Down the rabbit hole: how complex do eco-physiological models need to be?
Global temperatures are continuing to rise, and the extreme changes that marine intertidal ecosystems face may make them some of the most susceptible to ocean warming. But how do scientists assess risks to these ecosystems? Many scientists build models. Kish et al. (2016) examined an intertidal mussel found along the west coast of North America. They attempted to model body temperatures of these mussels, but found that modelling using average air temperatures alone provided poor estimates of body temperatures. Rather, they needed a complex biophysical model to even come close. While Kish's team found that modelling mussels’ response to temperature was not simple, their most valuable contribution relates to modelling in general.

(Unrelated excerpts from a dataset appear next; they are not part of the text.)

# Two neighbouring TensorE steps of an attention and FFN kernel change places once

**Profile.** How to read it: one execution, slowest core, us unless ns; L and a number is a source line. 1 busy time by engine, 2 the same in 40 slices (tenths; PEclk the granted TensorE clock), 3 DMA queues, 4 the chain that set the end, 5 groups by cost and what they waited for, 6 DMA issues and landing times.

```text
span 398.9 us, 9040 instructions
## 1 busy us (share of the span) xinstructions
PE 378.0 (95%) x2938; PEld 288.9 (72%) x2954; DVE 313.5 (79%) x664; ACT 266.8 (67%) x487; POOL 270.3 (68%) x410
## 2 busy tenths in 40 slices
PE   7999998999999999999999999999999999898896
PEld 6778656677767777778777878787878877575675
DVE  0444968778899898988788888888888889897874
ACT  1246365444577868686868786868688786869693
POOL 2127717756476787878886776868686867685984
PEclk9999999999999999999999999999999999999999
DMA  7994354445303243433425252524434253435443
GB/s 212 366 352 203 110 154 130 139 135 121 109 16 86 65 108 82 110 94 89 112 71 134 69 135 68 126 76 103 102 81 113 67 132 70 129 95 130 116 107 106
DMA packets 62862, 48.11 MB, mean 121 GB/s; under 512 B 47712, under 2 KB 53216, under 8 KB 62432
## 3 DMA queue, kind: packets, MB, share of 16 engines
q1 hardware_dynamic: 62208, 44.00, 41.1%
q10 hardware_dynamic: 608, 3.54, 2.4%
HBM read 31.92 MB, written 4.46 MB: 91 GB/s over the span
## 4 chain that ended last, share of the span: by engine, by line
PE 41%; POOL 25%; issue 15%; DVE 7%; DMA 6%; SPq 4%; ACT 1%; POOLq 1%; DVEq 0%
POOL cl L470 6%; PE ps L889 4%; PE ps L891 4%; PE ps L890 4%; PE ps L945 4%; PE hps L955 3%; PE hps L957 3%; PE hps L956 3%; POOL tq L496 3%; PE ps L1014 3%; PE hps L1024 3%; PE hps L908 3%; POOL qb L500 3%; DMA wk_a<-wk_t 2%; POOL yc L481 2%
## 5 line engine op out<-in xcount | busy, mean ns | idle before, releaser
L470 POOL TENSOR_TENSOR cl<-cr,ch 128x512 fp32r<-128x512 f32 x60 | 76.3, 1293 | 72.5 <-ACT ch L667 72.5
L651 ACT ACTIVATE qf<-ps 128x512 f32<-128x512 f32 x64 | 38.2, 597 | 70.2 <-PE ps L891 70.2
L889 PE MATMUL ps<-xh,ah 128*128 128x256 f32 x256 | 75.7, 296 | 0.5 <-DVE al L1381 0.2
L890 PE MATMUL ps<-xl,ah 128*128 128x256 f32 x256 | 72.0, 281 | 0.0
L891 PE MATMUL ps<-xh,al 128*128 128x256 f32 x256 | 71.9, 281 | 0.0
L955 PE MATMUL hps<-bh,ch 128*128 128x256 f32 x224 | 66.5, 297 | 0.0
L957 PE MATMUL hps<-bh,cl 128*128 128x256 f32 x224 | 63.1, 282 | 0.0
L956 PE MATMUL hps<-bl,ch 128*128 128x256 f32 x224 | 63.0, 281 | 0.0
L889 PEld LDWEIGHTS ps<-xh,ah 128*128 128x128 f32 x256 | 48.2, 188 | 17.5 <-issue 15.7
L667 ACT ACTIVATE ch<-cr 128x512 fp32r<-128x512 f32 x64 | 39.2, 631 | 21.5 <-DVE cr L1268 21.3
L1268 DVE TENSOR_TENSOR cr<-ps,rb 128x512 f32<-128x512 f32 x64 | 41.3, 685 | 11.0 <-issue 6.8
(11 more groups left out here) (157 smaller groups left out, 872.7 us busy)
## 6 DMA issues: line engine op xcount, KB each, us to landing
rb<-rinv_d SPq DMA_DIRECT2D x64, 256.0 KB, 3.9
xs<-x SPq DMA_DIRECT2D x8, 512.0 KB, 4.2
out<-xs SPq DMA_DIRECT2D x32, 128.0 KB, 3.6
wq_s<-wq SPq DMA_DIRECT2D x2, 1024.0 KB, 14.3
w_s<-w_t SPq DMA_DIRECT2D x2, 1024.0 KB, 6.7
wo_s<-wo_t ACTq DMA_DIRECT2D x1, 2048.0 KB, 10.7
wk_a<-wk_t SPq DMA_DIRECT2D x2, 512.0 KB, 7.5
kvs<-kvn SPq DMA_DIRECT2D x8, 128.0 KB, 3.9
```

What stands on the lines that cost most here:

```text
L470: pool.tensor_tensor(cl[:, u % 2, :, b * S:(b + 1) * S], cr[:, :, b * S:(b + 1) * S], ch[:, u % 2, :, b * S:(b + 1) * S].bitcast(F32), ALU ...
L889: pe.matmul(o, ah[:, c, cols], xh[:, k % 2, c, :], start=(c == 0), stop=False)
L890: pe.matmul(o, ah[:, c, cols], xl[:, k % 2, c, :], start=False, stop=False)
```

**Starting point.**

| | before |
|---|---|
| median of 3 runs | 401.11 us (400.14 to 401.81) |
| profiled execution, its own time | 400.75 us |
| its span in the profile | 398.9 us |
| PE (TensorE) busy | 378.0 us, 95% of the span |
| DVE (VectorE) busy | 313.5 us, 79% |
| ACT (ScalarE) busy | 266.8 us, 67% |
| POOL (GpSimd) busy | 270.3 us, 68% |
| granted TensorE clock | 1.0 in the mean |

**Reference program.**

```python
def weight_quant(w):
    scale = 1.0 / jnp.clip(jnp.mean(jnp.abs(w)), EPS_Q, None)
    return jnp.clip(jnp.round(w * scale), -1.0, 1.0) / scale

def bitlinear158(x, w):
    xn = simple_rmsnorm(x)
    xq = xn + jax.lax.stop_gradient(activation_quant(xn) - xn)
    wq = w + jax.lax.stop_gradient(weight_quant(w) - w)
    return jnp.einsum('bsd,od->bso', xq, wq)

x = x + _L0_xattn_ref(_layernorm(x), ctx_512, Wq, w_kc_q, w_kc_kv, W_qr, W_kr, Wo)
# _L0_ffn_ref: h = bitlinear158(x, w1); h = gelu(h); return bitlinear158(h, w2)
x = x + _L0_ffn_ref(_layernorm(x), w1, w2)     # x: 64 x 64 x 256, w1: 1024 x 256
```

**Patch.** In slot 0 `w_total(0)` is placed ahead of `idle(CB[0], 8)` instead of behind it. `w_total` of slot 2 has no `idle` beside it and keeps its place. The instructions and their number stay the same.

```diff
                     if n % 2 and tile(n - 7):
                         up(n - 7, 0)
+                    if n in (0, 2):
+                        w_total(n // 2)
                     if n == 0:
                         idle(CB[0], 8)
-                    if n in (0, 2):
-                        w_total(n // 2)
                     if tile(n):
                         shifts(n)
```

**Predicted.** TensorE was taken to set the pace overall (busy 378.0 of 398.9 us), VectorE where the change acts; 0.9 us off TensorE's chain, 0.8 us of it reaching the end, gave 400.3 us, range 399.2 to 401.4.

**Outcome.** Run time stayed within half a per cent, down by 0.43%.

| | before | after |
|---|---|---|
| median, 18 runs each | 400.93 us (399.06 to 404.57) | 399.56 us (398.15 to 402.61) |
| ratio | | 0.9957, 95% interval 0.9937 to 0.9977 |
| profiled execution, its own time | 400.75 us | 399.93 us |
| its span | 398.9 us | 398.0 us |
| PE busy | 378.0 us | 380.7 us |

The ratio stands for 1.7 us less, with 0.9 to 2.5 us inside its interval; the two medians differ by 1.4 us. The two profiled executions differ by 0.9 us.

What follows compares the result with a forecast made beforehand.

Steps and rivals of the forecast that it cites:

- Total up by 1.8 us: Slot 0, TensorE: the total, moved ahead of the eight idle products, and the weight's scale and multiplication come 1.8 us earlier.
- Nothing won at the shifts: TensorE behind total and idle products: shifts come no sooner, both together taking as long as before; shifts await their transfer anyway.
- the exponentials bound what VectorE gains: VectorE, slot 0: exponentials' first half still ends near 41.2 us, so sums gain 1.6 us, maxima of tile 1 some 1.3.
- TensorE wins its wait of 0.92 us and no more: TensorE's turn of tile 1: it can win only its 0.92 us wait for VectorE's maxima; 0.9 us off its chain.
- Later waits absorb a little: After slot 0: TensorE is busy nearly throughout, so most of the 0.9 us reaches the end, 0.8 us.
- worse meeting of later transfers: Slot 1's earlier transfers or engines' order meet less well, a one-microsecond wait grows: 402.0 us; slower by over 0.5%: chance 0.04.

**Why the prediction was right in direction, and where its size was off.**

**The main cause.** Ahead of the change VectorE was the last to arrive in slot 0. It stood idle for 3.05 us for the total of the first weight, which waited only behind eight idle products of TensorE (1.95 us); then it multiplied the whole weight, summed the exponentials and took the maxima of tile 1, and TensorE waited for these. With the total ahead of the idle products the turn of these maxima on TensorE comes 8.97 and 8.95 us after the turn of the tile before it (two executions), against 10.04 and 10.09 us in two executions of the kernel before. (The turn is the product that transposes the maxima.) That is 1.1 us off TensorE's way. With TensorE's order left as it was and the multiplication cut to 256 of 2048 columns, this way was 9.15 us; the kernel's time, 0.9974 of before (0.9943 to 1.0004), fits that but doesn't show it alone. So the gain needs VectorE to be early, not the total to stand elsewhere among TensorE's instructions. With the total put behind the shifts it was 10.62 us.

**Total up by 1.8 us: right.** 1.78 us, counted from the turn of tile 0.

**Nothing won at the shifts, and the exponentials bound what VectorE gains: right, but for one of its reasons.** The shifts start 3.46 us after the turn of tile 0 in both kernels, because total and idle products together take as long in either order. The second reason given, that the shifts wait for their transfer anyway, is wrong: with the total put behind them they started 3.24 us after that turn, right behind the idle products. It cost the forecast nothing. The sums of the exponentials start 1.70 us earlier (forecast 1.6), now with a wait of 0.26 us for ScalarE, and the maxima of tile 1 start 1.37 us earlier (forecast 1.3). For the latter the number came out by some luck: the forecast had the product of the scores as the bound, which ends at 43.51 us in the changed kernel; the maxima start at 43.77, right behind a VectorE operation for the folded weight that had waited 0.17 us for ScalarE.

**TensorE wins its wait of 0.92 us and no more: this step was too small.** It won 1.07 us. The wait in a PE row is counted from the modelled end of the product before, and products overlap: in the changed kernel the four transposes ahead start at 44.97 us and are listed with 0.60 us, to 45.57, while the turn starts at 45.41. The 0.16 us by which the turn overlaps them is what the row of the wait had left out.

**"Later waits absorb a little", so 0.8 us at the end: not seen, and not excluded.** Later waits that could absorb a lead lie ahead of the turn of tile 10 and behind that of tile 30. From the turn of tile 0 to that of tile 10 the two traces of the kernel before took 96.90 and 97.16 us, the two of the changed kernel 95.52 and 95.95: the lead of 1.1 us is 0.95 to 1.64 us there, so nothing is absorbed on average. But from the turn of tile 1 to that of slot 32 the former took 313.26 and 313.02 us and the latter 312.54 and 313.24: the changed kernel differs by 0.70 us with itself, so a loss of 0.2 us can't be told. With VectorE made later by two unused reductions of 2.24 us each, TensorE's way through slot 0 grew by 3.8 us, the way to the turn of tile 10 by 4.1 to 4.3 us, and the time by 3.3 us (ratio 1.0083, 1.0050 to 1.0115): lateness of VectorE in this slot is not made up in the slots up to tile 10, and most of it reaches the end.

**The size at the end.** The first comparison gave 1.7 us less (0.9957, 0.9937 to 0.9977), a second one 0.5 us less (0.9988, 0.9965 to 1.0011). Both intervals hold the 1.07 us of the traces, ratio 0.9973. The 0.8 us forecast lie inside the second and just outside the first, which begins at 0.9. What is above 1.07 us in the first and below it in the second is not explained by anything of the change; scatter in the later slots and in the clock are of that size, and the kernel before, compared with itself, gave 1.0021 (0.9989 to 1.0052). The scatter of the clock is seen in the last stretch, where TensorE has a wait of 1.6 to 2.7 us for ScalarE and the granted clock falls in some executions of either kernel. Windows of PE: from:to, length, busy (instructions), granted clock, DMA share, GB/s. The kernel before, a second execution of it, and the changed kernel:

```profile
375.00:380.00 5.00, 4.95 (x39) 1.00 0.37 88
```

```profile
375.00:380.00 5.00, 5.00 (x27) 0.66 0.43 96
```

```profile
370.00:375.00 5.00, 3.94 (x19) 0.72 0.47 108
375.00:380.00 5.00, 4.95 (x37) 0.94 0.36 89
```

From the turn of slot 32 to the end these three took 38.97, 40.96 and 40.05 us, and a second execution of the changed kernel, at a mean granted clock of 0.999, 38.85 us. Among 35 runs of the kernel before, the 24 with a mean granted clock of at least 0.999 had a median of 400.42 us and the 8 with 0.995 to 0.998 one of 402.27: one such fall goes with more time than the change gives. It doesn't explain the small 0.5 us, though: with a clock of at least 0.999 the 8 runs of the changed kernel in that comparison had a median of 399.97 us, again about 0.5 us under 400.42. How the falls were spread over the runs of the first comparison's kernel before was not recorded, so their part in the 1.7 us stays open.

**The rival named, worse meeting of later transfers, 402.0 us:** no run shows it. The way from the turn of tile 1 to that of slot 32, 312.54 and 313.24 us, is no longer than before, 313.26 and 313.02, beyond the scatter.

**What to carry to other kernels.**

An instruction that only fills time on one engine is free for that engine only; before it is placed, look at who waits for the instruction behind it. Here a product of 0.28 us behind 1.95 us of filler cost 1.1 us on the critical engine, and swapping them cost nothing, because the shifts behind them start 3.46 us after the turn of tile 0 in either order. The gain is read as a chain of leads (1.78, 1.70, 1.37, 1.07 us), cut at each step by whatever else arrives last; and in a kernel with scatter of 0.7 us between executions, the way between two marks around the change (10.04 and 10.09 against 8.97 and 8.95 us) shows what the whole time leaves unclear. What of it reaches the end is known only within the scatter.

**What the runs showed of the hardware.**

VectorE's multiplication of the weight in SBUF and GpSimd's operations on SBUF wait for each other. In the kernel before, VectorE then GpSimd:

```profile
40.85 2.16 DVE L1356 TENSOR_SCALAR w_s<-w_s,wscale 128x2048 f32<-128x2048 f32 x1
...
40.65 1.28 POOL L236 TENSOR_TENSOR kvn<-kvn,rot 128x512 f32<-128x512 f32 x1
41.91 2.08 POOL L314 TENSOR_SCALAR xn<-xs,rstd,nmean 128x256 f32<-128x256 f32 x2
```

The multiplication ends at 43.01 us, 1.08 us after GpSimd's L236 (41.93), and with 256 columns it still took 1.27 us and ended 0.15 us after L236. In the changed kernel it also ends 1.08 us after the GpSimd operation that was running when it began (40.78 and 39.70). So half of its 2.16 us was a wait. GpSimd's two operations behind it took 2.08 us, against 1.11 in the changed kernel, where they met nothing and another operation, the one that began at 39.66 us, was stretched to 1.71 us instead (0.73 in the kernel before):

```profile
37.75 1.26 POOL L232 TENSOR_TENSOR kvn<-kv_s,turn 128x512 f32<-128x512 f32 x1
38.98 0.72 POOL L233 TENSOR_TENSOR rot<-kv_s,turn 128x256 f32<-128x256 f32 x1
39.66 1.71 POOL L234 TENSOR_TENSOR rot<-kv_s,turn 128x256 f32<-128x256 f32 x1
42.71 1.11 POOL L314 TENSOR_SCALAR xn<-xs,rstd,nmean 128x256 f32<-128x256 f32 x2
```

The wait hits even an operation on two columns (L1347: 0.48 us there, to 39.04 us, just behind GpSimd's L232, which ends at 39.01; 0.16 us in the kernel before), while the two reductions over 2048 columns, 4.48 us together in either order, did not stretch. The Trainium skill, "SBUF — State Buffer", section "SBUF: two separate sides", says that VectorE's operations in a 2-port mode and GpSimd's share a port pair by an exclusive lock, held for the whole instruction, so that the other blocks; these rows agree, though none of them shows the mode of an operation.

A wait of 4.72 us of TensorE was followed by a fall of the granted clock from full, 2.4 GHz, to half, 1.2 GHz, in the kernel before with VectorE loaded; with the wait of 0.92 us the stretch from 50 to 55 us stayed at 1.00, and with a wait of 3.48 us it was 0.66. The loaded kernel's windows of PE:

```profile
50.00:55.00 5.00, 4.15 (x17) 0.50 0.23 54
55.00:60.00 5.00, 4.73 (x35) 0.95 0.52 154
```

Kish et al. tested their models using a model skills test—a similar approach that meteorologists use when determining how much data are required to predict the weather. Kish's team found that ‘none’ of their models were particularly good at predicting mussel body temperatures at any of their field sites. A perfect model would give a reliability score of 1.0, but their models were typically in the area of 0.3. Even more disturbing, their models were least reliable at high temperatures.
Modelling has become the go-to tool for estimating how organisms or ecosystems will respond to changing environments, especially in the face of global climate change. Everybody wants to build models because they can use them to visualize the impacts concisely and intuitively, often with a colourful map or figure. Kish et al. found that more complex models were better at predicting mussel body temperatures, but so what? Does increasing data resolution and adding complexity always increase model accuracy? And, at what point does a more complex model cease to give us more accurate estimates—a point of diminishing returns?
How far down this never-ending rabbit hole do we need to go?
In pursuit of a perfect estimate of how an organism or ecosystem will respond to environmental change, models often become so complicated, time consuming and data hungry that they are increasingly misinterpreted as results. Moreover, sometimes scientists can have too much data and go too deep into modelling something that does not necessarily address the complex questions that they initially set out to ask. The model skill tests that Kish et al. have explored finally offer our community a way to determine how reliable—or unreliable—our models actually are. Validating these models with independent data is the first step to being able to use these models for practical outcomes. Intertidal mussels provide an interesting study system, but the really important contribution from Kish et al. is a timely reminder that, no matter how finely resolved and well informed, models are still hypotheses. In their own words, this is about ‘the ability of a model to predict a series of defined events’, and they provide new tools for our community to test this.